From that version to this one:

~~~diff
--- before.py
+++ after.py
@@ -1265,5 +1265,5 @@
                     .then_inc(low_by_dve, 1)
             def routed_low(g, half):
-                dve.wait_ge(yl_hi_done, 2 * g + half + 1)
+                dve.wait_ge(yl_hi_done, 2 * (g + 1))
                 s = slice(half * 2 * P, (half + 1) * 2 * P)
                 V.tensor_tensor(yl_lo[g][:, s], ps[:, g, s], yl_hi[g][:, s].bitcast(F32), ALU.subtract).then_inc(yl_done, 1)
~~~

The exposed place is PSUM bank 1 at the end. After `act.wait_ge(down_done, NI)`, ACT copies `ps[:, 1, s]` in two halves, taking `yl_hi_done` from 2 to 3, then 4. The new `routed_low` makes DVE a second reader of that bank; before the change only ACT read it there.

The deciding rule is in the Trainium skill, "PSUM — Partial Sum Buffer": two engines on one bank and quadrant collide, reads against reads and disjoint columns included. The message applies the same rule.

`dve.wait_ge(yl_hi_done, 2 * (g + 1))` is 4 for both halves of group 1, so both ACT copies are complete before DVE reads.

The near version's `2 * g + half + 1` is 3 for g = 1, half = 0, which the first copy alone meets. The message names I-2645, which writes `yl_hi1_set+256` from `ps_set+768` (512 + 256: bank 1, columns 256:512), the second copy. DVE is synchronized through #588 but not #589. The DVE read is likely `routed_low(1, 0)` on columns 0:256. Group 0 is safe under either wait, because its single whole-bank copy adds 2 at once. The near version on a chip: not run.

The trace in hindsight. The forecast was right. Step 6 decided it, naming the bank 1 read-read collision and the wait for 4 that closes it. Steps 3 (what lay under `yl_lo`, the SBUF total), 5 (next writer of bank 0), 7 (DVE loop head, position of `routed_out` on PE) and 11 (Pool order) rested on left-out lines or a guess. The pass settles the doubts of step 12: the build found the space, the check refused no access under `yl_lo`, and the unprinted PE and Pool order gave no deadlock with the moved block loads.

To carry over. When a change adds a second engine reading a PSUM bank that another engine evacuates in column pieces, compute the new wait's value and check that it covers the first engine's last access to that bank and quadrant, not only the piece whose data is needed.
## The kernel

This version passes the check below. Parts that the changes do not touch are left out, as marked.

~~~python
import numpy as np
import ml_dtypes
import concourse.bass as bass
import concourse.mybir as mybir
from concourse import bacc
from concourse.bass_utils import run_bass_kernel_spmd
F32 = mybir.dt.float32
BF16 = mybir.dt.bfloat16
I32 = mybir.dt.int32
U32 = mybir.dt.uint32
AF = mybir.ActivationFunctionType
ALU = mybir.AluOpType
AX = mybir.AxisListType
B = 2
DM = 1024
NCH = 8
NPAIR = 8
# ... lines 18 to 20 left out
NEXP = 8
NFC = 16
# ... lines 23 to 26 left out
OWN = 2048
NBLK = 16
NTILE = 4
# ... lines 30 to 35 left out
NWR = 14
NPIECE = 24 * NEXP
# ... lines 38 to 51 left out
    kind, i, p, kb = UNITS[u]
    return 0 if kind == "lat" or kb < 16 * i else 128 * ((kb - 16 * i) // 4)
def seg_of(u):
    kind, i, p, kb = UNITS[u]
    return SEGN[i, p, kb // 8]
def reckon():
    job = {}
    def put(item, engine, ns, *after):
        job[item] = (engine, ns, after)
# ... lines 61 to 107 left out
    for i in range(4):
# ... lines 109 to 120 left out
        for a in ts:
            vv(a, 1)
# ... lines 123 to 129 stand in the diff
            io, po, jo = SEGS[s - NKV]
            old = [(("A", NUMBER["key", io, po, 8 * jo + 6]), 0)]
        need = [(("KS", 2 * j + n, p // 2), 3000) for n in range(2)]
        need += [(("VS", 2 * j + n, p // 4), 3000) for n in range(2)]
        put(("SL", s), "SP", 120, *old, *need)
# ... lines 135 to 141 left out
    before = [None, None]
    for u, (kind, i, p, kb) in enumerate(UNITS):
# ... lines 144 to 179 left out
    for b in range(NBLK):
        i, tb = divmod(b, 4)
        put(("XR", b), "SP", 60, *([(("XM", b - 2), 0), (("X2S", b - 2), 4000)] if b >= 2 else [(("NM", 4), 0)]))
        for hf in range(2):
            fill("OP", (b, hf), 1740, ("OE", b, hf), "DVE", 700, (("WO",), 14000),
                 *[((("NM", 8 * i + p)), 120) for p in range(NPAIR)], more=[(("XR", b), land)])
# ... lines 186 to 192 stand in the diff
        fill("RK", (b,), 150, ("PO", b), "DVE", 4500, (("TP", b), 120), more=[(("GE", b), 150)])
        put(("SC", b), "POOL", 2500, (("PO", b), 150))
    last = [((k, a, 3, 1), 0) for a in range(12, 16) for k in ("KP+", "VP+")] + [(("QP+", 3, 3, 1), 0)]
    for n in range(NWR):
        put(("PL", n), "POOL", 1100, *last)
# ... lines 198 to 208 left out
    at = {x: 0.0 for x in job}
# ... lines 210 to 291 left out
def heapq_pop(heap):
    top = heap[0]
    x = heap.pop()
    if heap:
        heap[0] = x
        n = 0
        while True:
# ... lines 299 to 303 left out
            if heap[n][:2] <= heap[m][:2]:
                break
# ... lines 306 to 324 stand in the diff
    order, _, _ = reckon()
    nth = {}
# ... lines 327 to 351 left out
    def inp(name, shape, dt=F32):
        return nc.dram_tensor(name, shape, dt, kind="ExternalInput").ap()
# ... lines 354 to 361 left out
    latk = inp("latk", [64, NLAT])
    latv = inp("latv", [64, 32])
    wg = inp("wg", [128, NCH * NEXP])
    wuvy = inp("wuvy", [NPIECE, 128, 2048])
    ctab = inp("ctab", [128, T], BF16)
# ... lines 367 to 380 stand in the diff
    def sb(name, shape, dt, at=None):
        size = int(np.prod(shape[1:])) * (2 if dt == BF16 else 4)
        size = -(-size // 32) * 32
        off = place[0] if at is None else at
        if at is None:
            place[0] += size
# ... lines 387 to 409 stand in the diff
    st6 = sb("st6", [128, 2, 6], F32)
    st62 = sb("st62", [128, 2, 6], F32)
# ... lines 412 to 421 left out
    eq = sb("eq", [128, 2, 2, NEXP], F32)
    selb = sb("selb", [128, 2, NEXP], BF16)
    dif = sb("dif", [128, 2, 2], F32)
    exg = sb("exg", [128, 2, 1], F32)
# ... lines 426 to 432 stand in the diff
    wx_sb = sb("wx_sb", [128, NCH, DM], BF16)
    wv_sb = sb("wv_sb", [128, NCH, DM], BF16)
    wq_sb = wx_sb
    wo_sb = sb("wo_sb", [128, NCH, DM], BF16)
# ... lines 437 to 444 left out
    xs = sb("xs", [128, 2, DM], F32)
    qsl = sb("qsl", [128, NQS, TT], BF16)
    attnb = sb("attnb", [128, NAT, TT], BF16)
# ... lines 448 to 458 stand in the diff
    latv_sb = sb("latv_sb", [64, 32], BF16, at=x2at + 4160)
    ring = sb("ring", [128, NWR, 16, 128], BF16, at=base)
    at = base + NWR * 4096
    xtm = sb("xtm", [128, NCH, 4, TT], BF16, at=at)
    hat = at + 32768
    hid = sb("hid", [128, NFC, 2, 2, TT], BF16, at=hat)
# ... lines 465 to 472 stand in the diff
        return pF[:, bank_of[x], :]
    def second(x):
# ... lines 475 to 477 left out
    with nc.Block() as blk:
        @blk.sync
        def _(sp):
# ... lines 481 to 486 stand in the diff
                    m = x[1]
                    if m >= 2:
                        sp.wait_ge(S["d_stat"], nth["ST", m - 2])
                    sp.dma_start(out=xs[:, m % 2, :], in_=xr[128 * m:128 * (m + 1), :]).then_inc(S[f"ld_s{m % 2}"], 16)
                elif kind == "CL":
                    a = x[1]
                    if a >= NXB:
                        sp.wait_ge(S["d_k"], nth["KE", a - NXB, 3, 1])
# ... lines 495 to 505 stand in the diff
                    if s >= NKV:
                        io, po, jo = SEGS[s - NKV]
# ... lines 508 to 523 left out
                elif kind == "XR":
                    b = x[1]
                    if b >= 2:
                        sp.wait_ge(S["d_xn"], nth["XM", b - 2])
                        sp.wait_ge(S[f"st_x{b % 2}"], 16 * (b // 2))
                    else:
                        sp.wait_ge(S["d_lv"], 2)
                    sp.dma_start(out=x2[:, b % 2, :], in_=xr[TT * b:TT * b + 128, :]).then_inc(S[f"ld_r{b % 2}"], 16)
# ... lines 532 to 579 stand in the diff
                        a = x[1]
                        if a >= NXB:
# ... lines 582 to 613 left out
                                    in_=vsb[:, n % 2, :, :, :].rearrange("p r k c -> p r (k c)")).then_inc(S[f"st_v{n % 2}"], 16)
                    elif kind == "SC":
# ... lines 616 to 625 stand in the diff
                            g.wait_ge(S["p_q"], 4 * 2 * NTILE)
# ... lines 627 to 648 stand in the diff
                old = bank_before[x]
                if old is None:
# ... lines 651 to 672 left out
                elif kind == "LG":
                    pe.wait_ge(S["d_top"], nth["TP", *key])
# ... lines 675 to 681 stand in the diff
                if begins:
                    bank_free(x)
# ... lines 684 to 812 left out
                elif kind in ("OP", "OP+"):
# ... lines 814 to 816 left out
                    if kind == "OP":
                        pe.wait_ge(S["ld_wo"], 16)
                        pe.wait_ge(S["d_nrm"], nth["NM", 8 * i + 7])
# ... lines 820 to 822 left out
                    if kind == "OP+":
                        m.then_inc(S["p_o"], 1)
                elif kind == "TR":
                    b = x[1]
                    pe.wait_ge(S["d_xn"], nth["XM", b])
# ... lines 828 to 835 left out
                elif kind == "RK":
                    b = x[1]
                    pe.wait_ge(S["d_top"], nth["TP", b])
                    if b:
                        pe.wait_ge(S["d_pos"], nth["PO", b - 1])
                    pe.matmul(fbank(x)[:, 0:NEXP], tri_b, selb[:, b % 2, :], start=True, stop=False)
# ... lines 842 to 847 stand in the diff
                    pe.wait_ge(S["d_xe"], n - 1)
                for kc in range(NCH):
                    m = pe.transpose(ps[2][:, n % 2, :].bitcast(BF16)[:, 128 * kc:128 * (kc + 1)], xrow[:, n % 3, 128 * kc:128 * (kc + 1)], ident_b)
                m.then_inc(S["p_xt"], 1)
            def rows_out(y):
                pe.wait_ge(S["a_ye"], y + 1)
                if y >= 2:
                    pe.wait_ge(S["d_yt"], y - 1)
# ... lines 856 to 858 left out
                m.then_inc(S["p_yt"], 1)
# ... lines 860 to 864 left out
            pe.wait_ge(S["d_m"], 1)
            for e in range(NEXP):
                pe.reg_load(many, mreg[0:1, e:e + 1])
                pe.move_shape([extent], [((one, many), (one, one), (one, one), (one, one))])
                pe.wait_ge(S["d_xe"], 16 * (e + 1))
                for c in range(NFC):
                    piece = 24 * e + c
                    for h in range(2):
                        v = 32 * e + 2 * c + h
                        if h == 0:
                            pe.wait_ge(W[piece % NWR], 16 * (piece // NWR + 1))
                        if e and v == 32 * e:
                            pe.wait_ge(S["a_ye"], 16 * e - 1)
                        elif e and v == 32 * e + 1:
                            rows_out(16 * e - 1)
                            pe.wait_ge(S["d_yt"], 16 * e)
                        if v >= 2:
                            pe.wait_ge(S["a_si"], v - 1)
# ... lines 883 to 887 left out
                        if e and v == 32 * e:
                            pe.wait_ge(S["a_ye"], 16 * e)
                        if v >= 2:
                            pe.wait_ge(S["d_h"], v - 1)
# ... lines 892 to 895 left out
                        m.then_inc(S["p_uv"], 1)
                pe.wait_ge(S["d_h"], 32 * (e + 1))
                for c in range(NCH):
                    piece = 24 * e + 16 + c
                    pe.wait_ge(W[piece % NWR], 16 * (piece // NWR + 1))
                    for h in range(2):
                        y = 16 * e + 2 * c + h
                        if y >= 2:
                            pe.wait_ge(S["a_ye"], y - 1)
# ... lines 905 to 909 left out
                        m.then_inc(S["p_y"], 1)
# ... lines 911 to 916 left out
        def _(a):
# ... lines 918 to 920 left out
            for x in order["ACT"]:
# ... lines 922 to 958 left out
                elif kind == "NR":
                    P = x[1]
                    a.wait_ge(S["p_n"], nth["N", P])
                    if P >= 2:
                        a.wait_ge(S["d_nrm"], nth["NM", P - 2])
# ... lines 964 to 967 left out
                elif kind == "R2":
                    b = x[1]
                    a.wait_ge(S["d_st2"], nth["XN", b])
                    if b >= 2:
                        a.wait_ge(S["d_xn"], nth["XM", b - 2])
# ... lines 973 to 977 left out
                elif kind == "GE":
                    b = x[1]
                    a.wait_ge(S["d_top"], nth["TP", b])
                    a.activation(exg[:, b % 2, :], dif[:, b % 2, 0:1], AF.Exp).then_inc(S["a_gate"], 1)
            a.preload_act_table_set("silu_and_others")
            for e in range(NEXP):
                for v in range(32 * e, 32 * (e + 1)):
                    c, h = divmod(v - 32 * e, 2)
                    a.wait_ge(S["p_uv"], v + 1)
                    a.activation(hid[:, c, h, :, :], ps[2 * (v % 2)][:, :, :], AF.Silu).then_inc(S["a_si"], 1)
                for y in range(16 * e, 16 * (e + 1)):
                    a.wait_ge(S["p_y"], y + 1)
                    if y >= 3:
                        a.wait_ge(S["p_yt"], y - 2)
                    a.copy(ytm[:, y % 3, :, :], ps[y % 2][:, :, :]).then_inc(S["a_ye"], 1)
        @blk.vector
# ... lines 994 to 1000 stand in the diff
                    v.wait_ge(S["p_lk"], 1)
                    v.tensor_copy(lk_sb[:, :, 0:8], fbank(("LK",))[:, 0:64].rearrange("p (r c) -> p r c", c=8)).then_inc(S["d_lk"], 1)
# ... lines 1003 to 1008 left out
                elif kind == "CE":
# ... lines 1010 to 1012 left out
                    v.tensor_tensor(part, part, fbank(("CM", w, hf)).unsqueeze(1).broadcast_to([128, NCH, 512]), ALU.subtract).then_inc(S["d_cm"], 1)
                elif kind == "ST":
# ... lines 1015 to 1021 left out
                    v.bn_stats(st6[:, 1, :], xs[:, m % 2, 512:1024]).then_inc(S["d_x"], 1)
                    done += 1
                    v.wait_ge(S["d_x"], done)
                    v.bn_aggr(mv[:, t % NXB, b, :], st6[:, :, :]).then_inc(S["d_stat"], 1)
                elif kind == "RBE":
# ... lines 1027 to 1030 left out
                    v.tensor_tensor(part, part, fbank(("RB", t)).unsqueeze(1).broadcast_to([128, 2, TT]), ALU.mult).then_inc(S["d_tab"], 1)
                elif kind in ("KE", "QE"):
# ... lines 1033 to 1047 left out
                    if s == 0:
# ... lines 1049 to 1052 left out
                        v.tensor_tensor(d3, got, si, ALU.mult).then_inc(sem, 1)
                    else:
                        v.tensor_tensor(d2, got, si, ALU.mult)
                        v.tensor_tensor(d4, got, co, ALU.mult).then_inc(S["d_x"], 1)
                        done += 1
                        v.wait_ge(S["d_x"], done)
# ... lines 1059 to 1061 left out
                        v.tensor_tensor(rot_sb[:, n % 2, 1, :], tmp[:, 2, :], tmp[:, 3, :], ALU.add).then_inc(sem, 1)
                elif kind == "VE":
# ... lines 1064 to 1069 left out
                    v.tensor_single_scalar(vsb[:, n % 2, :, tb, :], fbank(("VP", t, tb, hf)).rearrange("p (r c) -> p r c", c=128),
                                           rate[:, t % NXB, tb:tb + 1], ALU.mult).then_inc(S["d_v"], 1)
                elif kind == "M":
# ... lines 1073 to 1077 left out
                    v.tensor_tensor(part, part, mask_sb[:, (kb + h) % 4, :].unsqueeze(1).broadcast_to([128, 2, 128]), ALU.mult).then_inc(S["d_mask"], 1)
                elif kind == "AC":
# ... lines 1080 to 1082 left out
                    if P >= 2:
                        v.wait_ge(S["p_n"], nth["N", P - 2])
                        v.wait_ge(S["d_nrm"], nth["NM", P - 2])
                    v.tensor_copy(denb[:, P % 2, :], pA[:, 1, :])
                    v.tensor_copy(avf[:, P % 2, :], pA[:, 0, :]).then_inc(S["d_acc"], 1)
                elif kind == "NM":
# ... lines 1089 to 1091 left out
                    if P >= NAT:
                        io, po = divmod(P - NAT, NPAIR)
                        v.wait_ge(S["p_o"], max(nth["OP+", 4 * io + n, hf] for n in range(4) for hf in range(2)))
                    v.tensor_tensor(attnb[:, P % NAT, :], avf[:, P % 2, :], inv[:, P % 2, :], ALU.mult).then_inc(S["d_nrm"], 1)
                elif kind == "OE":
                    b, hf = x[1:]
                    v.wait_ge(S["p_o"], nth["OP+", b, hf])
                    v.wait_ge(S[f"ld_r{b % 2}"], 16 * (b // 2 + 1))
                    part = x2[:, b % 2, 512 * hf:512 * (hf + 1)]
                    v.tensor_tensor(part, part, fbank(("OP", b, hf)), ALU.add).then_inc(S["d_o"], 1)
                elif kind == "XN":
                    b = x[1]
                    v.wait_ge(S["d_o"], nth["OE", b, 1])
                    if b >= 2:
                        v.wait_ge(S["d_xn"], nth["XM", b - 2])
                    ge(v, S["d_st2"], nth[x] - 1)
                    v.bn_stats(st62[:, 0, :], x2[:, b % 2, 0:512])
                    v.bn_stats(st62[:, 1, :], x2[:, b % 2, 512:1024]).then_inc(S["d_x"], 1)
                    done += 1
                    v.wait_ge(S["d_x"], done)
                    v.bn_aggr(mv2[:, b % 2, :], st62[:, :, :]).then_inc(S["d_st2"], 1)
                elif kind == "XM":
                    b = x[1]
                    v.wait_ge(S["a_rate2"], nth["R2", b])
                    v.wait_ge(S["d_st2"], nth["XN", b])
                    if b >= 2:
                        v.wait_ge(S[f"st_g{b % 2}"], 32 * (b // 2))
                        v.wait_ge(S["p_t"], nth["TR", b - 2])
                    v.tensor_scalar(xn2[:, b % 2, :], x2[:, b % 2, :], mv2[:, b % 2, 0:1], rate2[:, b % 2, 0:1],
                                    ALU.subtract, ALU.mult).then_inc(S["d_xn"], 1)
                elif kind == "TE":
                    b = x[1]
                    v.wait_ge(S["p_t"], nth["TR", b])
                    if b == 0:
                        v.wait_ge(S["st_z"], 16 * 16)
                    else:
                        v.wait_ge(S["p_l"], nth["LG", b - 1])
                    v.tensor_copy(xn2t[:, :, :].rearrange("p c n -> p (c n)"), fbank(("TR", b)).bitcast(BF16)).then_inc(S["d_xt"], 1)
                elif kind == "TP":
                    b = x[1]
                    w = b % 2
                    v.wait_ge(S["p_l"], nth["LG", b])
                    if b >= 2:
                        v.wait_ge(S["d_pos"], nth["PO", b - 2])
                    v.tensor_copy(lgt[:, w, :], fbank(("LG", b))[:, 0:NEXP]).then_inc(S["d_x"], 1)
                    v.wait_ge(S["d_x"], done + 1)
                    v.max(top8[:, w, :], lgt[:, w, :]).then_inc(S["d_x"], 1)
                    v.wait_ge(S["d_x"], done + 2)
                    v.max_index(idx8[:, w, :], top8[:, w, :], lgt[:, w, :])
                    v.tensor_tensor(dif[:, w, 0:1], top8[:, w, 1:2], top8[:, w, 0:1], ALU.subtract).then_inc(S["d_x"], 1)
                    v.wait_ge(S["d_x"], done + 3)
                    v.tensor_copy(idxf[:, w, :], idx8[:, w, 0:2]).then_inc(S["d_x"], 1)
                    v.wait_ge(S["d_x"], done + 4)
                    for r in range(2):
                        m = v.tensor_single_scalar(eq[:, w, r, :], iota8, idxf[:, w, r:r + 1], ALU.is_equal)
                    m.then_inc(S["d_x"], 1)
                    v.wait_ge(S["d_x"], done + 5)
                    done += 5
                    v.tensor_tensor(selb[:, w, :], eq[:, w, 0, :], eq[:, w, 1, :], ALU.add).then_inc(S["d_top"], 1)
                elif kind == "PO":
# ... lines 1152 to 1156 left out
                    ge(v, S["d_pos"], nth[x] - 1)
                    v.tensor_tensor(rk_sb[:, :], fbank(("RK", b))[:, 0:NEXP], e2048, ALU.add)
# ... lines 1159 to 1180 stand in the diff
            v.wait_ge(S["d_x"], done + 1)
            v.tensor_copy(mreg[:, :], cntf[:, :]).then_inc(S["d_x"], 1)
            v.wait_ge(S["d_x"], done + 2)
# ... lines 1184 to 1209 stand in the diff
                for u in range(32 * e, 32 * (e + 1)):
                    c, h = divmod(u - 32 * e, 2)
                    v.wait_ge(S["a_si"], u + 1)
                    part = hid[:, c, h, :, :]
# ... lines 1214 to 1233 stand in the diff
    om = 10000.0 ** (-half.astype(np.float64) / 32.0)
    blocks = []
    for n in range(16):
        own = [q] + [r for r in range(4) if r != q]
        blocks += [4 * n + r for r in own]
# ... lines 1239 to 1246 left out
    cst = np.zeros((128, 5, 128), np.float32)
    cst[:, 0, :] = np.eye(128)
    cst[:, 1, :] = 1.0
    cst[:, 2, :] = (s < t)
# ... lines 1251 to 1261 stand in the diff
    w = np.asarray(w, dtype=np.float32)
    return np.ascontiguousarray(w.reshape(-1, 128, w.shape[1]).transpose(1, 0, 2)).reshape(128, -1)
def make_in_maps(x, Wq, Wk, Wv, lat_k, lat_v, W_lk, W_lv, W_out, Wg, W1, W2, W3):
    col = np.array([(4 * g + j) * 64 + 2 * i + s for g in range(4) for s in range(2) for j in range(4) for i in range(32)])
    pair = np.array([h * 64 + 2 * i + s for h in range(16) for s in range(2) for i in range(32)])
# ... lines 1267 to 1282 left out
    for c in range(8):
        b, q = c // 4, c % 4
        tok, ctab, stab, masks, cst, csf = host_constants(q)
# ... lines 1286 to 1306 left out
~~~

## WORK REQUEST
Using the data above, reproduce exactly the lines from the line that contains "U32 = mybir.dt.uint32" through the line that contains "job[item] = (engine, ns, after)", including both.

## THE COMPLETED TASK
U32 = mybir.dt.uint32
AF = mybir.ActivationFunctionType
ALU = mybir.AluOpType
AX = mybir.AxisListType
B = 2
DM = 1024
NCH = 8
NPAIR = 8
# ... lines 18 to 20 left out
NEXP = 8
NFC = 16
# ... lines 23 to 26 left out
OWN = 2048
NBLK = 16
NTILE = 4
# ... lines 30 to 35 left out
NWR = 14
NPIECE = 24 * NEXP
# ... lines 38 to 51 left out
    kind, i, p, kb = UNITS[u]
    return 0 if kind == "lat" or kb < 16 * i else 128 * ((kb - 16 * i) // 4)
def seg_of(u):
    kind, i, p, kb = UNITS[u]
    return SEGN[i, p, kb // 8]
def reckon():
    job = {}
    def put(item, engine, ns, *after):
        job[item] = (engine, ns, after)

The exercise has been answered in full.